The investigation has resulted in more than a dozen convictions of New Jersey residents, including Norman Barna, a real estate investor like Fred Ugwu; Maurice Bethea, a developer; Gerald Carti and David Cobianchi, former US Mortgage loan officers;Frank Corallo, a former US Mortgage loan processor; Renford Davis, a property manager and recruiter; Michael Eliasof, a real estate agent; Claribel Morrobel, who worked with Eliasof; William Ottaviano, an appraiser; and Mara, Maristane and Norma Silva, real estate agents. US Mortgage president and effective controlling shareholder Michael McGrath also entered a guilty plea this year for improperly selling approximately $138 million in mortgage loans to Fannie Mae, which his company did not own, and using the proceeds of these unauthorized sales to prop up the now-bankrupt US Mortgage company.

Evidence at trial showed that Ugwu and others obtained what a defense witness described as “run down and foreclosed” Paterson properties cheaply, knowing that Eliasof would find borrowers to purchase the properties at vastly inflated prices. The borrowers were told that the properties would be good investments and that they would: (a) neither pay deposits and closing costs to acquire the properties, nor make monthly mortgage payments after they owned the properties; (b) receive monthly cash payments and a percentage of future sales profits when the conspirators sold the properties; and (c) not have to manage the properties because Eliasof would maintain them, locate tenants, collect rent and make mortgage payments.

Evidence at trial also showed that, in completing the borrowers’ loan applications, Mir and others attributed to them inflated incomes, false assets and fake sales contract deposits. Mir also directed others to create fraudulent documents to make the borrowers appear more creditworthy than they actually were on the loan applications.

Many of the counts of conviction carry statutory maximum sentences of 30 years in prison. Under the advisory U.S. Sentencing Guidelines, which a sentencing judge must consult in determining a sentence, Ugwu and Mir each face a range of between five and eight years for the convictions. However, numerous other sentencing enhancements, which the government will argue apply, could increase the guidelines range. The Sentencing Guidelines are advisory only, and Judge Linares will have discretion in imposing a sentence within or outside of the determined guidelines range.

The convictions are the latest step in an investigation by the U.S. Department of Housing and Urban Development, Office of Inspector General (HUD-OIG) the FBI, the U.S. Postal Inspection Service and IRS Criminal Investigation into fraudulent Federal Housing Administration-insured and conventional mortgage loans originated by various New Jersey mortgage companies, including Pine Brook-based US Mortgage Corp., and Jersey City-based United Home Mortgage Co., where Mir worked.
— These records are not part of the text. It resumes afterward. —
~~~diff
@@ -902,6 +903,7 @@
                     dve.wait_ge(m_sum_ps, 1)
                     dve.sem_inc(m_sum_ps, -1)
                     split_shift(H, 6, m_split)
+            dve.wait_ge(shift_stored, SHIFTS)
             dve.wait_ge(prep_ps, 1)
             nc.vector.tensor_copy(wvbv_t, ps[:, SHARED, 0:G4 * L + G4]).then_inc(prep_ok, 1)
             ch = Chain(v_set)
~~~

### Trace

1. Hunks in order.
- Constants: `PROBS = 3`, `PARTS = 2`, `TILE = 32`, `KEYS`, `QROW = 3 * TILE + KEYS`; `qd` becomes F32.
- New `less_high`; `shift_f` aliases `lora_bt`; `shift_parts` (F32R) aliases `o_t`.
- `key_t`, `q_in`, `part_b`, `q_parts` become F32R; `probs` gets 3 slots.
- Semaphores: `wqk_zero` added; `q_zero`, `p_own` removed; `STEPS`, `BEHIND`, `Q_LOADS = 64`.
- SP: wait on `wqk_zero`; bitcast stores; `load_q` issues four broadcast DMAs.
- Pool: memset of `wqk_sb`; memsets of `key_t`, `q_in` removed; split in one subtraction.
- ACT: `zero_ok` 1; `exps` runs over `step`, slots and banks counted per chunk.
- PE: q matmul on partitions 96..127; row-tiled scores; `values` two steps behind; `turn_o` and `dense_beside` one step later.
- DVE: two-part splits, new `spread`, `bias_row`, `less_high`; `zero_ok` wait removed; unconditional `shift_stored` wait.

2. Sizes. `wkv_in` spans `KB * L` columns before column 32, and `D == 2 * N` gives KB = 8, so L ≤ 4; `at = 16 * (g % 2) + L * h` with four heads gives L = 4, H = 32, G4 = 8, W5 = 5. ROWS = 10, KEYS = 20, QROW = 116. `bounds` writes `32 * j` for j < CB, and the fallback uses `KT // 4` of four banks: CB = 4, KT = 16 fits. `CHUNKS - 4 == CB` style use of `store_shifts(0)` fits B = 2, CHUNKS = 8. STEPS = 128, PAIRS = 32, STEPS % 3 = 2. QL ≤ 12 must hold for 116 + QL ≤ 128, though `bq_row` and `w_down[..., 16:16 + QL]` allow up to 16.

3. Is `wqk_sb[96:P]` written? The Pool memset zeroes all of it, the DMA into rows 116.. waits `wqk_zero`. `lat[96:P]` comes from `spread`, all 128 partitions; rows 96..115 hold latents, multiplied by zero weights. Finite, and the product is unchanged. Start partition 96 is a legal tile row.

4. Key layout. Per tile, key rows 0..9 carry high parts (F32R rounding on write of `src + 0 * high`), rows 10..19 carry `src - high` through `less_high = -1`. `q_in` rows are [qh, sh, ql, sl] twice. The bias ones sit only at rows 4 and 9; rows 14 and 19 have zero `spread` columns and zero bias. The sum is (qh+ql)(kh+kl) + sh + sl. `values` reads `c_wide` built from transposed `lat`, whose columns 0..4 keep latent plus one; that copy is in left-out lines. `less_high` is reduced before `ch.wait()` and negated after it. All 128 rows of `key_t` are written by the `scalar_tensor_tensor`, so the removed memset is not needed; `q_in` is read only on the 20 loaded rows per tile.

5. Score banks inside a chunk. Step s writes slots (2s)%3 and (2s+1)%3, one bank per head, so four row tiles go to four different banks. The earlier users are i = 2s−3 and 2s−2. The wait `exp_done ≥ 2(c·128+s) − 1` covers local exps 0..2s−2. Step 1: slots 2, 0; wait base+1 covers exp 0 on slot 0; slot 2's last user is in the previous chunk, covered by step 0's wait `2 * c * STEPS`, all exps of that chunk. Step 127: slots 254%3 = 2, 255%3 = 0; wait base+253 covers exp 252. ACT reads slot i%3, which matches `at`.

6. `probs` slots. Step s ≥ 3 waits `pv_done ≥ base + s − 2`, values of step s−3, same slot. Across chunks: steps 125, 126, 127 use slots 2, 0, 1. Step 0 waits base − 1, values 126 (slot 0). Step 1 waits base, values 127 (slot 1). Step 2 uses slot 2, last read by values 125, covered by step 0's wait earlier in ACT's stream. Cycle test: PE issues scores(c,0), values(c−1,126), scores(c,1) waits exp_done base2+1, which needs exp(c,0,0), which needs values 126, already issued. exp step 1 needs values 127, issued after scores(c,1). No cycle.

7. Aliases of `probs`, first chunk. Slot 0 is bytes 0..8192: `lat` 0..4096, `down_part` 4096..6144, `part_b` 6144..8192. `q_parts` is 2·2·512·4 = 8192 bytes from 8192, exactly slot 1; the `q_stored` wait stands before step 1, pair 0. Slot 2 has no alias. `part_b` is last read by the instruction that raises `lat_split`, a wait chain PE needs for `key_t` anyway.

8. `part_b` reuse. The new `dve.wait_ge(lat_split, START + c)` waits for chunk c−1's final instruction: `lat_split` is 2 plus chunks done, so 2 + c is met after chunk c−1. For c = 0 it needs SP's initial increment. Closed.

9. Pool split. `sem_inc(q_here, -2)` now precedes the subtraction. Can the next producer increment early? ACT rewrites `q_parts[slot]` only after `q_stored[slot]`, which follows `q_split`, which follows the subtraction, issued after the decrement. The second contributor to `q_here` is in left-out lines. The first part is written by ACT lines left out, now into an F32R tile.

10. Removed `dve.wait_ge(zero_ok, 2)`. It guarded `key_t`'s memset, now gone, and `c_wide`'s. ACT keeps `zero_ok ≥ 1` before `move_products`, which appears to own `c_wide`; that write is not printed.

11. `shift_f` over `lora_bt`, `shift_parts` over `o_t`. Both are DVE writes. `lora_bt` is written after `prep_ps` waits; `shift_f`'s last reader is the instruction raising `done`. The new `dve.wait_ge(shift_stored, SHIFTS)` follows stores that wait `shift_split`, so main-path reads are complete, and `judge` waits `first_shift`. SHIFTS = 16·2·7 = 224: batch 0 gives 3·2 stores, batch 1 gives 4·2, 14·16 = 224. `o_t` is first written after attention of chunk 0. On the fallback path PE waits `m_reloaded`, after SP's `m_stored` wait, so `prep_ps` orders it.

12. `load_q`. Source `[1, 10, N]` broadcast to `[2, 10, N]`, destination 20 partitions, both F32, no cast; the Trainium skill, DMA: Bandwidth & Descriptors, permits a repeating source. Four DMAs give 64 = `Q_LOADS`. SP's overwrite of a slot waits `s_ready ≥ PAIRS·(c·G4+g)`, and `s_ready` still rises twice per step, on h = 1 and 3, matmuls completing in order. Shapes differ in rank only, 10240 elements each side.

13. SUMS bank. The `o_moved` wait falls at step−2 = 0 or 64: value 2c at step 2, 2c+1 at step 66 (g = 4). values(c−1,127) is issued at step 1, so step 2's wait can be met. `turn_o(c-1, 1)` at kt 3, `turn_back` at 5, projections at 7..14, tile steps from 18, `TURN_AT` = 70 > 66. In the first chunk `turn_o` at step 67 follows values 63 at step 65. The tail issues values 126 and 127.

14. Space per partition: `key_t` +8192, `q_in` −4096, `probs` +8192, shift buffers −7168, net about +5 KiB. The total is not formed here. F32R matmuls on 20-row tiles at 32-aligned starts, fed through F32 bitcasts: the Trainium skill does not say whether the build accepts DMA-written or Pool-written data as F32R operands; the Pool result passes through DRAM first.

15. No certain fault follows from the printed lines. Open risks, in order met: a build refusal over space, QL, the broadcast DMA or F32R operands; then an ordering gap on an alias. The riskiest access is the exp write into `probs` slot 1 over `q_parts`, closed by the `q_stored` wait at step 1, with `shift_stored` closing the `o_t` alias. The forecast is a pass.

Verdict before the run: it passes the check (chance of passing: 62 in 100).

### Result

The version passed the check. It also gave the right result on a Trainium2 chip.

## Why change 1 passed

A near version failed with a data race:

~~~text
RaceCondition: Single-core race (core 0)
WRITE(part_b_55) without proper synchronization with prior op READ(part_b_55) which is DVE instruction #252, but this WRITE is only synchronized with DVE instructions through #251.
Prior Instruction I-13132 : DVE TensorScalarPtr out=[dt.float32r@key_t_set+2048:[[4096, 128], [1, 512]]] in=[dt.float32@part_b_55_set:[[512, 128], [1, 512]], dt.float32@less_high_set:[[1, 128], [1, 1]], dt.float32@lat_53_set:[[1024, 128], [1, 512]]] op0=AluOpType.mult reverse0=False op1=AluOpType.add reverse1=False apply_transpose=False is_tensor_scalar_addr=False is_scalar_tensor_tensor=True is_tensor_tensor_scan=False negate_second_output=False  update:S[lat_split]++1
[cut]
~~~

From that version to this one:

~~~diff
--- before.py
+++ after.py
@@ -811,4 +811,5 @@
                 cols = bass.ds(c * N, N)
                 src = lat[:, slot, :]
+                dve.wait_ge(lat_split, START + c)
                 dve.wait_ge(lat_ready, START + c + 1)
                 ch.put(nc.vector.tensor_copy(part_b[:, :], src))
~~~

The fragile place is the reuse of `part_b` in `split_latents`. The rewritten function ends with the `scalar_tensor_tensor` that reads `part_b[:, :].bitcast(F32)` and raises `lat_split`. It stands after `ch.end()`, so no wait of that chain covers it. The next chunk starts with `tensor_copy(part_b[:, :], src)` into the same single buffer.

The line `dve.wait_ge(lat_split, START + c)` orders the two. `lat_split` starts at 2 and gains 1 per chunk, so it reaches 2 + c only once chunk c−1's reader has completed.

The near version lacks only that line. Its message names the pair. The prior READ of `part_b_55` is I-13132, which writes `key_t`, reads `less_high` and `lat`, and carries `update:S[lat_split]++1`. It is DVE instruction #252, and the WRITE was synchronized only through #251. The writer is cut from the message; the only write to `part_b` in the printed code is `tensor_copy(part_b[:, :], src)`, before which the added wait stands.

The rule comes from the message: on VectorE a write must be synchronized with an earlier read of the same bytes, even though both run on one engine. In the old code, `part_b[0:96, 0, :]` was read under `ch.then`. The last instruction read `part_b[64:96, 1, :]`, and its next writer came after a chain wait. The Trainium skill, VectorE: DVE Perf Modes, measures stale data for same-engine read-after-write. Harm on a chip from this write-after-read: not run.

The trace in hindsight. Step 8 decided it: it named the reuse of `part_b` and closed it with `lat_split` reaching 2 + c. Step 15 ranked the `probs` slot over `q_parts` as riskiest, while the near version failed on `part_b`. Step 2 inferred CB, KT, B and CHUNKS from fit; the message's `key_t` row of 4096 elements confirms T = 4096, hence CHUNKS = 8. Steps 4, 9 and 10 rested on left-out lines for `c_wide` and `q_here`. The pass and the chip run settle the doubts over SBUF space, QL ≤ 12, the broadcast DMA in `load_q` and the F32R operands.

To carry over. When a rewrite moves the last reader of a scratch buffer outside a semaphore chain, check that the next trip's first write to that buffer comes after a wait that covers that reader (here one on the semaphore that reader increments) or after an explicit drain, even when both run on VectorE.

Fishman credited Special Agents of HUD-OIG, under the direction of Special Agent in Charge Rene Febles, Special Agents of the FBI, under the direction of Special Agent in Charge Weysan Dun, Postal Inspectors of the U.S. Postal Inspection Service, under the direction of Postal Inspector In Charge David L. Collins, and Special Agents of the IRS Criminal Investigation Division, under the direction of Special Agent in Charge William P. Offord.

The case was tried by Assistant U.S. Attorneys Mark E. Coyne and Matthew E. Beck of the U.S. Attorney’s Commercial Crimes Unit.